Per sezionare il midollo spinale, posizionarlo con il lato ventrale rivolto verso l'alto e utilizzare le forbici a molla fine per tagliare le vertebre, alternando i lati sinistro e destro fino a quando il tessuto del midollo spinale non è esposto. Rimuovere delicatamente il midollo spinale e le meningi e posizionarli nell'apposito tubo conico su ghiaccio. Aggiungere un millilitro di tripsina allo 0,05% con EDTA 0,53 millimolare a ciascuna provetta con tessuto.

Triturare la miscela con una pipetta da 10 millilitri circa 20 volte. Quindi trasferire la sospensione cellulare in una provetta conica vuota da 50 millilitri. Incubare la soluzione a 37 gradi Celsius e al 5% di anidride carbonica per 15 minuti.

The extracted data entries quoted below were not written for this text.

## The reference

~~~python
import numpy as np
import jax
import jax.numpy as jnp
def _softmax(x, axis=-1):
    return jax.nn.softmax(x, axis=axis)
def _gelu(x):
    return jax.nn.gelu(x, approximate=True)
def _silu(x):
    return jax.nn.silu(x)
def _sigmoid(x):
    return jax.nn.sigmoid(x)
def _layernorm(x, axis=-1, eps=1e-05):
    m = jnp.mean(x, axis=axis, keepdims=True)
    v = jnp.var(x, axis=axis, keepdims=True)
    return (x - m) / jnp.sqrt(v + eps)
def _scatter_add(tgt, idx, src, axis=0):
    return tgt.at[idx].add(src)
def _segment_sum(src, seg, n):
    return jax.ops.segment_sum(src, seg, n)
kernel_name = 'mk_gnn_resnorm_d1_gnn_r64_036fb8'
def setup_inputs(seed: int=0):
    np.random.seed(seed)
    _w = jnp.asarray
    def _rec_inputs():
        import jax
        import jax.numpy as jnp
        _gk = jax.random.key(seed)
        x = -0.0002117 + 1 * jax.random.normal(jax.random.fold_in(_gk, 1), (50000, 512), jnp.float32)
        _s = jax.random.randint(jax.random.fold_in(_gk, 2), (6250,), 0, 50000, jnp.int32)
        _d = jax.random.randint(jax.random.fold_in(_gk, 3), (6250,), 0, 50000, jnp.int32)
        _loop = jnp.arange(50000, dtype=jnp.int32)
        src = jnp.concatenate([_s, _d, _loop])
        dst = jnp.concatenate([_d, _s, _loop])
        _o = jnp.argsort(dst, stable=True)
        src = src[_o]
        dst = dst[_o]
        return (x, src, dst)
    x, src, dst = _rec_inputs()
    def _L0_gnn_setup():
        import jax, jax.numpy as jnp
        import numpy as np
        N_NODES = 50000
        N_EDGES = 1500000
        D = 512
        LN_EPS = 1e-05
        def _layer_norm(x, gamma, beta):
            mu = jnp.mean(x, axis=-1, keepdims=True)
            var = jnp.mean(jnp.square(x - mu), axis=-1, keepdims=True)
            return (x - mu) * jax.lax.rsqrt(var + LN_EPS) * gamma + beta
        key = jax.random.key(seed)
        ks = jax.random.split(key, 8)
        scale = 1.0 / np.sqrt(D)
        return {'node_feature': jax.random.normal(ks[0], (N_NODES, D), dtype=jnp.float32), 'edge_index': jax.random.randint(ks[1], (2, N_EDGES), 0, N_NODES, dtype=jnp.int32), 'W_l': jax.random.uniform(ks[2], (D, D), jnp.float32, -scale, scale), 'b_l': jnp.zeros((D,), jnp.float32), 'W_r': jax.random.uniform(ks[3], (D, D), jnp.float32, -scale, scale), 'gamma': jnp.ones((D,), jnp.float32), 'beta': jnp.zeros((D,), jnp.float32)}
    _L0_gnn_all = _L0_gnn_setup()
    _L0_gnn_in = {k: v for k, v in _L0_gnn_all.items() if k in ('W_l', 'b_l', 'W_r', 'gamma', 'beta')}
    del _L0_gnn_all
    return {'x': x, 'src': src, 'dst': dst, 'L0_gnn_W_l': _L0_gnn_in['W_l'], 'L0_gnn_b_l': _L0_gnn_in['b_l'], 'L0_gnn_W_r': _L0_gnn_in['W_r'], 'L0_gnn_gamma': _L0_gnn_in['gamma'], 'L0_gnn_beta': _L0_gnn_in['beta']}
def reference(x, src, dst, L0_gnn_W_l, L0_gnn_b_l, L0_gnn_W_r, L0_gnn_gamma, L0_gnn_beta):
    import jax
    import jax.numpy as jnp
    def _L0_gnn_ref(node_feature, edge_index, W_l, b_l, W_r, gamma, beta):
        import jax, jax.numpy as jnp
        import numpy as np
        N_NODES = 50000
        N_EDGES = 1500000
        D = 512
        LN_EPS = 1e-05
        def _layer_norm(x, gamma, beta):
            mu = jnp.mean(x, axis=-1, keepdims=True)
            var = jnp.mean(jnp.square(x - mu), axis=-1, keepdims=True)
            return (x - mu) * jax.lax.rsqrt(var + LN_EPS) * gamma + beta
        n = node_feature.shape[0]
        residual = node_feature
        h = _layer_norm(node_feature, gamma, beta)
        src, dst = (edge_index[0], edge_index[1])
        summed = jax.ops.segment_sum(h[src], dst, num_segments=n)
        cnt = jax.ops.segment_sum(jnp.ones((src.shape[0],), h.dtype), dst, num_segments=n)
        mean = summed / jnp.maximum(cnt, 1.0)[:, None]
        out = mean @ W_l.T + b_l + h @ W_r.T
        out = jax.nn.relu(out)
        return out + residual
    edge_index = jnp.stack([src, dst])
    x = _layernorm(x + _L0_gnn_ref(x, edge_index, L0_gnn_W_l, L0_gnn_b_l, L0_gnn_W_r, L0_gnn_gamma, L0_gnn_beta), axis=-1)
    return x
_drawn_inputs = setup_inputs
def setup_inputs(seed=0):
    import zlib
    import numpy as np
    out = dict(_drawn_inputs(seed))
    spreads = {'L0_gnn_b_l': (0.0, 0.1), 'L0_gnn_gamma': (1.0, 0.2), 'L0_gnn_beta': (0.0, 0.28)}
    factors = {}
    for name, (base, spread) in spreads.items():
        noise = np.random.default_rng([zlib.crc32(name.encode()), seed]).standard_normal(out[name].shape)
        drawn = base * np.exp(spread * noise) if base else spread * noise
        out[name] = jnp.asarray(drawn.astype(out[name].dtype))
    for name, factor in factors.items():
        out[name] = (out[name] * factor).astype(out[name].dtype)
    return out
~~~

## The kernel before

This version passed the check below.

Agitare delicatamente i lisati dopo otto minuti. Dopo l'incubazione, aggiungere cinque millilitri di MGM e 200 microlitri di DNasi I uno a ciascuna provetta per una concentrazione finale di 50 microgrammi per millilitro. Triturare ogni lisato 10 volte con una pipetta da 10 millilitri.

Quindi lasciare riposare la sospensione cellulare per tre minuti a temperatura ambiente per consentire al tessuto non dissociato di depositarsi sul fondo del tubo. Trasferire le sospensioni cellulari in nuove provette coniche da 50 millilitri lasciando dietro di sé il tessuto non dissociato. Dopo la centrifugazione, risospendere il pellet cellulare in cinque millilitri di MGM e triturarlo 20 volte Piastra le sospensioni cellulari su palloni T25 rivestiti e incuba le cellule a 37 gradi Celsius e 5% di anidride carbonica.

Sostituire il supporto dopo 24 ore per rimuovere i detriti cellulari. Per eseguire l'isolamento delle cellule precursori degli oligodendrociti, agitare le cellule per 15 ore, quindi rimuovere il surnatante dal pallone e impiattarlo su una capsula di Petri sterile. Incubare il surnatante a 37 gradi Celsius e al 5% di anidride carbonica per 30 minuti.

Agitare dopo 15 minuti per rimuovere le microglia rimanenti. Rimuovere il surnatante cellulare non aderente, contare le cellule e piastarle su una superficie rivestita di poli-D-lisina alla concentrazione desiderata. Rimettere le cellule nell'incubatrice per almeno un'ora.

Quindi aspirare delicatamente il 95% del terreno e aggiungere lentamente il terreno OPC caldo, pipettandolo contro la parete del pozzetto per ridurre al minimo l'interruzione degli OPC. Questo metodo è stato utilizzato per dimostrare che la segnalazione dell'interferone gamma influenza la differenziazione e la maturazione dell'OPC. Senza il recettore dell'interferone gamma, le OPC corticali non si differenziano in oligodendrociti mielinizzanti maturi dice prontamente, il che è evidenziato dall'assenza di colorazione MBP.

È stata analizzata anche l'espressione di GFAP. Le cellule carenti di interferone gamma esprimono fortemente la GFAP, suggerendo che potrebbero adottare un fenotipo astrocitico. L'eterogeneità regionale nelle cellule del SNC è evidenziata dalla diversa morfologia degli astrociti nella corteccia, nel cervelletto, nel tronco encefalico e nel midollo spinale.

Gli astrociti della stessa regione possono anche mostrare eterogeneità morfologica, supportando l'idea che questo sottotipo gliale sia altamente dinamico. Sono state esplorate anche le risposte regionali delle OPC alla stimolazione differenziale delle citochine. La segnalazione delle citochine influenza in modo significativo il comportamento delle cellule staminali e immunitarie e può influenzare il modo in cui le OPC si differenziano in oligodendrociti mielinizzanti maturi.

Dopo l'isolamento delle cellule gliali regionali, le cellule possono essere utilizzate in una varietà di condizioni sperimentali e acide utilizzando diverse tecniche, tra cui l'immunoistochimica, la PCR quantitativa in tempo reale e il Western blotting.